W I T N E S S E T H:
WHEREAS, Tenant has entered into a certain Lease with Landlord dated October 24, 2014 (hereinafter, the Lease), a copy of which Lease is attached hereto as Exhibit A, covering certain land (the Land) located at 799 West Coliseum Way, Midvale, Utah 84047, buildings containing office space of approximately 257,000 square feet (the Buildings), and a parking structure (the Parking Structure).

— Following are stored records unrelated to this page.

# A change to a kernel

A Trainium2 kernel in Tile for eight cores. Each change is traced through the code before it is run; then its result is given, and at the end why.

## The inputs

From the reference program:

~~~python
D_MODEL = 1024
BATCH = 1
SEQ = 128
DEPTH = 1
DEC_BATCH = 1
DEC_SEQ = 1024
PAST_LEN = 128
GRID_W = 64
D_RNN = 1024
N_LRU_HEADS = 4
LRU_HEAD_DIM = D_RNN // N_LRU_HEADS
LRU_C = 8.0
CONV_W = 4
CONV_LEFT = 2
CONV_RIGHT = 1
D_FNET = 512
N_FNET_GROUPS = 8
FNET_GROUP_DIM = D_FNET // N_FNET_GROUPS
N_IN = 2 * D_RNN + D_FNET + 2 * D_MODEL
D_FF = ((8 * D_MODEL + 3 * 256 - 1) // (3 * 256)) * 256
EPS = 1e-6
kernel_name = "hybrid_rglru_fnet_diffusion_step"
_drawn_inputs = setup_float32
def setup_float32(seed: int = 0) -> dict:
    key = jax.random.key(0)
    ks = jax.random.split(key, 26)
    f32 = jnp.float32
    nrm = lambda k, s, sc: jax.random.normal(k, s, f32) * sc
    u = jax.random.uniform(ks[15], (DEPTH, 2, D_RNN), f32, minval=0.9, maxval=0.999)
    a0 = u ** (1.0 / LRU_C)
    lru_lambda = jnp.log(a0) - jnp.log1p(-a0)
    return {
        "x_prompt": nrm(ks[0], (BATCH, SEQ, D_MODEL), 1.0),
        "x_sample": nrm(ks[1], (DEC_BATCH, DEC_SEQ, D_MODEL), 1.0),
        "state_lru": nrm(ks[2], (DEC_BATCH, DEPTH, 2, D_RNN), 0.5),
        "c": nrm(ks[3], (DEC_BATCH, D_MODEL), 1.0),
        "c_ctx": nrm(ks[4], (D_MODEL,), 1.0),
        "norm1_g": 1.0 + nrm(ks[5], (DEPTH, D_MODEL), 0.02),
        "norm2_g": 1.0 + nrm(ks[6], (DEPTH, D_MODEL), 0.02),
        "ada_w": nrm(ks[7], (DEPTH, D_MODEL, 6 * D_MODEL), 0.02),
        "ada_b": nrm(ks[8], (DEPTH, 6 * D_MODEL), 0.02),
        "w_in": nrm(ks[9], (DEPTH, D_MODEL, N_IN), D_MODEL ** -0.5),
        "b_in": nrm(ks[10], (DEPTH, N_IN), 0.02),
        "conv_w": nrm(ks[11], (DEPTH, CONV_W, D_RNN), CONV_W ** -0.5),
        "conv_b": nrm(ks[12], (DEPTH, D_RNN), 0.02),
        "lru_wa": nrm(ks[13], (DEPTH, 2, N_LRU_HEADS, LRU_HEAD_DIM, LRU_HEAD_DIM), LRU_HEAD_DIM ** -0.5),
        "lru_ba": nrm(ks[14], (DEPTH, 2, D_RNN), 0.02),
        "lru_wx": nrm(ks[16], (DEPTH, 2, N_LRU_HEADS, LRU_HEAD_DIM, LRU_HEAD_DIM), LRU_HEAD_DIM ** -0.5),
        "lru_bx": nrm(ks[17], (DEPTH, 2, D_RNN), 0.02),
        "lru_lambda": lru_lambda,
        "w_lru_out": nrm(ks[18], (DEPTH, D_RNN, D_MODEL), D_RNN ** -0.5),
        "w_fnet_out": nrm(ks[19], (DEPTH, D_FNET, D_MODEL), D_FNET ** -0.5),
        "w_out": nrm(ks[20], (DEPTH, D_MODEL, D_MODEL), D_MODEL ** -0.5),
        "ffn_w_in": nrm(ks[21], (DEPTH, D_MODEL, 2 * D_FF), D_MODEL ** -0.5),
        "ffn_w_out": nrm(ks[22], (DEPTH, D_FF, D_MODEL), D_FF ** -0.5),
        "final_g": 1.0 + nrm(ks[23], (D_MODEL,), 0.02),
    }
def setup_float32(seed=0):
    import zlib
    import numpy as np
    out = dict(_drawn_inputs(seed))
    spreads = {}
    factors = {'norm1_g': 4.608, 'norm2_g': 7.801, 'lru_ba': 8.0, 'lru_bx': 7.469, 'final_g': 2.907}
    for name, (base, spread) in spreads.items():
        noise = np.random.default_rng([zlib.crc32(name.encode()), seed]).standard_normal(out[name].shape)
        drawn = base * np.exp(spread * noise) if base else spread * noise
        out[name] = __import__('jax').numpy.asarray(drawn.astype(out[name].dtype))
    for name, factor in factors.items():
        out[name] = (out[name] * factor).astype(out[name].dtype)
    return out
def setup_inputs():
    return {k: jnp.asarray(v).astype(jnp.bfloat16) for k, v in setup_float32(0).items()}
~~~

The Land, the Buildings and the Parking Structure are hereafter collectively referred to as the Premises, located on the real property described on Exhibit B attached hereto.
WHEREAS, Lender is making a loan (Loan) to Landlord to be secured by a Deed of Trust, Assignment of Rents, Assignment of Leases, Security Agreement and Fixture Filing of even date herewith (hereafter, Trust Deed) upon the Premises, including an assignment of Landlords interest in the Lease; and
WHEREAS, Lender requires a subordination of Tenants interest to its possible fee ownership of the Premises in the event of a default by the Landlord in its obligations to the Lender in the event that the Lender were to acquire title to the Premises.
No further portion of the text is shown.